EXERCISE -
From the listing below, return every line with the string "runs" in it.

= = =

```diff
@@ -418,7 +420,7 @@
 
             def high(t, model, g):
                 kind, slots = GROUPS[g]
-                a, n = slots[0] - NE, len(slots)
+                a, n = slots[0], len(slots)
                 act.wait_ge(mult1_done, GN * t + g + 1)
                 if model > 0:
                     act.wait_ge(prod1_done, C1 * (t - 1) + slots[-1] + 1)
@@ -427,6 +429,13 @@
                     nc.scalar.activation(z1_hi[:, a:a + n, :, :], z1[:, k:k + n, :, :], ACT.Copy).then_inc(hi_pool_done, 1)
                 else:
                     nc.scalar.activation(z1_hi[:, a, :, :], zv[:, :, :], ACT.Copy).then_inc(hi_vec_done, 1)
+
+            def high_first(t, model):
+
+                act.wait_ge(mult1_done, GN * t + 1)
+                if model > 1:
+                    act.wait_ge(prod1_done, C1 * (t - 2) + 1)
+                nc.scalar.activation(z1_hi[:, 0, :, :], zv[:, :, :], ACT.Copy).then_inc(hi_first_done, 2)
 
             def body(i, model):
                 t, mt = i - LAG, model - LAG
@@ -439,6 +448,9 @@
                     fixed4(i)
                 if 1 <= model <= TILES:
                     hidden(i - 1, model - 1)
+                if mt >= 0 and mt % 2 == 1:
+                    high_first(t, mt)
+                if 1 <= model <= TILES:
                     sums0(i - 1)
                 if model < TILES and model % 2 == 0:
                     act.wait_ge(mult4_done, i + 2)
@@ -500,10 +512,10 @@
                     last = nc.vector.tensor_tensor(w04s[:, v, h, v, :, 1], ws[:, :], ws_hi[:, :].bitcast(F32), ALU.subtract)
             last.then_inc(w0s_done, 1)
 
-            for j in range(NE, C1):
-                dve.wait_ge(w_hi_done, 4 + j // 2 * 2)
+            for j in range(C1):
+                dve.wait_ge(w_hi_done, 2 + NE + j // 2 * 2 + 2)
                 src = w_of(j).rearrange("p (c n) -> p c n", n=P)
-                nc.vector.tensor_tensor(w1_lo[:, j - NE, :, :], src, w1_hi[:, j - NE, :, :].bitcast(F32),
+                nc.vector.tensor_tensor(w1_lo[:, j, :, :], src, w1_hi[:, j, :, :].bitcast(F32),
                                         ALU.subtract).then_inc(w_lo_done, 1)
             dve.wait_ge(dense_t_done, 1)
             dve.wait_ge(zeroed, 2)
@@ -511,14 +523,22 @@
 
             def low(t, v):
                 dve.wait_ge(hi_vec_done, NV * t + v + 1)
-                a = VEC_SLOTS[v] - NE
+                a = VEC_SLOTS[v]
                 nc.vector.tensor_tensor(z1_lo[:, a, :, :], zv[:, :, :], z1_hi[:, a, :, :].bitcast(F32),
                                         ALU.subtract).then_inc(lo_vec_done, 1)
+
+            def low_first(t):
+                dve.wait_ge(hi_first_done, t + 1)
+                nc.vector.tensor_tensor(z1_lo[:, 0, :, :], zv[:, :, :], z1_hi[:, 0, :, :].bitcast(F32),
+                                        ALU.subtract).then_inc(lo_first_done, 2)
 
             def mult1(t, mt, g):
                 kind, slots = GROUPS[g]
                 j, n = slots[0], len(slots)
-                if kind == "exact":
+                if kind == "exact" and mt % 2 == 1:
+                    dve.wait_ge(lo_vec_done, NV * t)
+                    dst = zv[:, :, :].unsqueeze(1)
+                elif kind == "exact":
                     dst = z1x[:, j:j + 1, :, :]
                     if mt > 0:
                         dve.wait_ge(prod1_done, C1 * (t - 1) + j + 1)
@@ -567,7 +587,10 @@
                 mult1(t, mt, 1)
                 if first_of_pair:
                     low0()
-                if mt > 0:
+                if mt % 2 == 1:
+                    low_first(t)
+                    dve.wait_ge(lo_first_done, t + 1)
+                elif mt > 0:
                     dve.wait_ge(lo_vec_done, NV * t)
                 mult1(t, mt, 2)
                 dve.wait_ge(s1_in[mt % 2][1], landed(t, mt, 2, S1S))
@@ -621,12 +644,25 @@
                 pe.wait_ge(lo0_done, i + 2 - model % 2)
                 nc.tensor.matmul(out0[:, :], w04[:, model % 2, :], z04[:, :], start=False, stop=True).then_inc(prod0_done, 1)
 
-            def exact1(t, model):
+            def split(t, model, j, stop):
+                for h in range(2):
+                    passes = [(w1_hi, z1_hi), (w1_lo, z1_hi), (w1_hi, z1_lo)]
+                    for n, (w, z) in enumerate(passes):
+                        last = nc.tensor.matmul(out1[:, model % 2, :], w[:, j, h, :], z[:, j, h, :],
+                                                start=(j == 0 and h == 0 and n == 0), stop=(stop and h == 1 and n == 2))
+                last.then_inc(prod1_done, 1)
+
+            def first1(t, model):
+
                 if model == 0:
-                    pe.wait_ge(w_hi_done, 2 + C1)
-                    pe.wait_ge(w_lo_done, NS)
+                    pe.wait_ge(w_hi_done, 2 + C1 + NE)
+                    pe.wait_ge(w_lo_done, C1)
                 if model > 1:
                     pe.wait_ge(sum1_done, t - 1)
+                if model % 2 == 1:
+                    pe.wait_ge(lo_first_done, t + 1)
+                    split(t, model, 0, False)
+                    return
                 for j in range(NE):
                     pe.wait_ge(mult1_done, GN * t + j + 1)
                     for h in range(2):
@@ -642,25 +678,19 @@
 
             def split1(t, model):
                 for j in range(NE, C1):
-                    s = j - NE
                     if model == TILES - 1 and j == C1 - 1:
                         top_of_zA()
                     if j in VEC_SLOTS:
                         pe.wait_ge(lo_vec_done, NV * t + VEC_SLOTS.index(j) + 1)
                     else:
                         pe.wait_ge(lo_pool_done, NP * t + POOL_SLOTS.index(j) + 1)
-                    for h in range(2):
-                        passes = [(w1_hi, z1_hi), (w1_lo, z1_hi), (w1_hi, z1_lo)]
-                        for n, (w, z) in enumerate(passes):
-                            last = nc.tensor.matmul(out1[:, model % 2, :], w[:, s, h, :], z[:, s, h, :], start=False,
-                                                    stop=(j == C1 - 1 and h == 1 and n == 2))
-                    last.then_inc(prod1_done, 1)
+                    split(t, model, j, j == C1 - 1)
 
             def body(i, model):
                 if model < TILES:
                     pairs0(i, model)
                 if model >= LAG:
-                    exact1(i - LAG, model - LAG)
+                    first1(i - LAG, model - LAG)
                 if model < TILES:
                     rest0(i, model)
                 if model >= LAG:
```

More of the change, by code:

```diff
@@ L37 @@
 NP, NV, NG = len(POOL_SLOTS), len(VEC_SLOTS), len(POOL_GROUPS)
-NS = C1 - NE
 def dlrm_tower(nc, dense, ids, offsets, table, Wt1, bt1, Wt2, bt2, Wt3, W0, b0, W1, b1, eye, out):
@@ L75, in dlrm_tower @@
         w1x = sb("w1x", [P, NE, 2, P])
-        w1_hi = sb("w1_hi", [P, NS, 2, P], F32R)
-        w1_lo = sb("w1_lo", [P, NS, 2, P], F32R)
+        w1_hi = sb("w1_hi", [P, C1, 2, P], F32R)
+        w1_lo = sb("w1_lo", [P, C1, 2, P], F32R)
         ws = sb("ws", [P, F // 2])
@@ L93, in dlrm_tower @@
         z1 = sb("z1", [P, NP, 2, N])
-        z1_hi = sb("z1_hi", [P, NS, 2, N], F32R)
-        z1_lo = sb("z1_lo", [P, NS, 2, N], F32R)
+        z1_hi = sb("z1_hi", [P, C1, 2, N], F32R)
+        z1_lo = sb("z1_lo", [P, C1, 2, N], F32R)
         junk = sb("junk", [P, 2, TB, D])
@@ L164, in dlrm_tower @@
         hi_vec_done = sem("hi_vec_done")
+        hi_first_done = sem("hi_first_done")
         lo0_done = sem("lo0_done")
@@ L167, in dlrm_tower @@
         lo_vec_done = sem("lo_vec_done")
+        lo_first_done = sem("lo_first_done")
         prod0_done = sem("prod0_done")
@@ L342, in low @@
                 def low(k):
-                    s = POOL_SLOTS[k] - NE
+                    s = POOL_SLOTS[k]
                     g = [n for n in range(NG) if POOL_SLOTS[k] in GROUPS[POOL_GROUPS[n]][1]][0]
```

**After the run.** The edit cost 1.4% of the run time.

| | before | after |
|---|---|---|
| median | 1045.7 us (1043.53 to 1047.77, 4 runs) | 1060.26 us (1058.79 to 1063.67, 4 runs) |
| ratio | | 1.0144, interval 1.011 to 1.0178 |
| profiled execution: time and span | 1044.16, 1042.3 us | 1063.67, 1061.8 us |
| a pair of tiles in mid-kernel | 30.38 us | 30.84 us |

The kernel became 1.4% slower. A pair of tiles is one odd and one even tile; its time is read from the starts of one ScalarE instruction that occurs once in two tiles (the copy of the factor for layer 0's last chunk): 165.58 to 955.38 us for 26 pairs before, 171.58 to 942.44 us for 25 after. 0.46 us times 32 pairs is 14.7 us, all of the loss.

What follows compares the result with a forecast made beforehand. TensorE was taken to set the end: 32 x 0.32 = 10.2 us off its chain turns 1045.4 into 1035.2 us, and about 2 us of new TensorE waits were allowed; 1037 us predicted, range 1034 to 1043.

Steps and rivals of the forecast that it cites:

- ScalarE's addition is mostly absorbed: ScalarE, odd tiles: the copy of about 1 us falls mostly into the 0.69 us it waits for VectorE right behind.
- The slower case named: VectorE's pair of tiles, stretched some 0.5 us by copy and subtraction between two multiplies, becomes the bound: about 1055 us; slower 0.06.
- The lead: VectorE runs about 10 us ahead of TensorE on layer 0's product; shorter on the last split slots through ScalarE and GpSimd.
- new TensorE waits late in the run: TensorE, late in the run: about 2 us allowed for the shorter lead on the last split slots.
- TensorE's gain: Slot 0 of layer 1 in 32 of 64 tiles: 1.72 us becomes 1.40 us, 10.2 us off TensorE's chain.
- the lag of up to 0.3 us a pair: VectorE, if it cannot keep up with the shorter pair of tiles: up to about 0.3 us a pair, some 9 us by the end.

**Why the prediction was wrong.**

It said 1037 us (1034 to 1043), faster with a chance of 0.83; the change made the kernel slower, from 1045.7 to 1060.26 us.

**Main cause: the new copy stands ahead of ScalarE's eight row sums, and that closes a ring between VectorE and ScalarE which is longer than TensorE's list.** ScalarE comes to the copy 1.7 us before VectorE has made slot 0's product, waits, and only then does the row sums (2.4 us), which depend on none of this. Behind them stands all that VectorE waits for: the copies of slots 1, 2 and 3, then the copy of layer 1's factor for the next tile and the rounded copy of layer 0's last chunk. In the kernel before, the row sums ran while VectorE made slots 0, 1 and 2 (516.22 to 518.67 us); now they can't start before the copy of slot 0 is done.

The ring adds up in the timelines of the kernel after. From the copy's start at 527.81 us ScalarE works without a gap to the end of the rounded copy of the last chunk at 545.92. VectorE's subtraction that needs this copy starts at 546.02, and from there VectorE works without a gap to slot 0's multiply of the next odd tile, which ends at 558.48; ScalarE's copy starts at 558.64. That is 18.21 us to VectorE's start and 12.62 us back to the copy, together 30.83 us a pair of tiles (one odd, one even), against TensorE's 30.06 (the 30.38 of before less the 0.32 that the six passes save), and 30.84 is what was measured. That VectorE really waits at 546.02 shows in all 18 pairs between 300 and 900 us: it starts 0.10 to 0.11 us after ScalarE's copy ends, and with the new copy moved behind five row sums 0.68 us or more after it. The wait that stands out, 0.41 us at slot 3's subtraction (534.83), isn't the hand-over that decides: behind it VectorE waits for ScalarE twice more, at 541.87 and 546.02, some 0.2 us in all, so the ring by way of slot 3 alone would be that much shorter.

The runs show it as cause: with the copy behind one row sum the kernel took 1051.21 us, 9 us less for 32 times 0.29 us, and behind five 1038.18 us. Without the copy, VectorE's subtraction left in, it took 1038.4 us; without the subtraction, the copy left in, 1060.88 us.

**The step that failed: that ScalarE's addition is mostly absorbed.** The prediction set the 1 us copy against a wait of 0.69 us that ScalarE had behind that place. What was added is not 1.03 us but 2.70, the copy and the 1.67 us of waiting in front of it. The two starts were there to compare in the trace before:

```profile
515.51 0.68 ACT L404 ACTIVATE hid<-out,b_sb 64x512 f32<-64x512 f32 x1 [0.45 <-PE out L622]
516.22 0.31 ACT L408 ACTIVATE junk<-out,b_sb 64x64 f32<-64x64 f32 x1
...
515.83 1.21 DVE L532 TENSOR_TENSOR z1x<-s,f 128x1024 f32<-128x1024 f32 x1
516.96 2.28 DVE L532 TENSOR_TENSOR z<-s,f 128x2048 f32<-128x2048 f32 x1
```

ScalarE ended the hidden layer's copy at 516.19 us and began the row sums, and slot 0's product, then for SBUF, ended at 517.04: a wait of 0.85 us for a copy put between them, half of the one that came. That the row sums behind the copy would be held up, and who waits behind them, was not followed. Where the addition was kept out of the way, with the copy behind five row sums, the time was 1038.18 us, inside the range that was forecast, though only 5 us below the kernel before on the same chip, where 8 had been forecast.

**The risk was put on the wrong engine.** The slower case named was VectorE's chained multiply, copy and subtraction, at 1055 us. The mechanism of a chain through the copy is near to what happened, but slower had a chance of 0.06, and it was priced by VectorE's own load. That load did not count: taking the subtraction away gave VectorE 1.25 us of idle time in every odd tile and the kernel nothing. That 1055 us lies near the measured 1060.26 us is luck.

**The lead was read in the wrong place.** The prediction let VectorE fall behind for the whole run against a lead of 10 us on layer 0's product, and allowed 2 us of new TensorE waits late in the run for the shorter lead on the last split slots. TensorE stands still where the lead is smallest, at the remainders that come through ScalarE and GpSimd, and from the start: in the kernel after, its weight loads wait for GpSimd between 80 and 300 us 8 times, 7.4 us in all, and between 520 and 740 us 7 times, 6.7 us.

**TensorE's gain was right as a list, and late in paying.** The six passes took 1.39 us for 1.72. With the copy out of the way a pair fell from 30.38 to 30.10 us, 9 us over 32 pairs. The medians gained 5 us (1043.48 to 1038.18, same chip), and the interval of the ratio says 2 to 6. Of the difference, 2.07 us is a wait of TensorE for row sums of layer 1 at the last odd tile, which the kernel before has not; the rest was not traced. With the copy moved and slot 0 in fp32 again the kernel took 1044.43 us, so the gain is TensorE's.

= = =

RESPONSE -
| median | 1045.7 us (1043.53 to 1047.77, 4 runs) | 1060.26 us (1058.79 to 1063.67, 4 runs) |
- The lead: VectorE runs about 10 us ahead of TensorE on layer 0's product; shorter on the last split slots through ScalarE and GpSimd.
The runs show it as cause: with the copy behind one row sum the kernel took 1051.21 us, 9 us less for 32 times 0.29 us, and behind five 1038.18 us. Without the copy, VectorE's subtraction left in, it took 1038.4 us; without the subtraction, the copy left in, 1060.88 us.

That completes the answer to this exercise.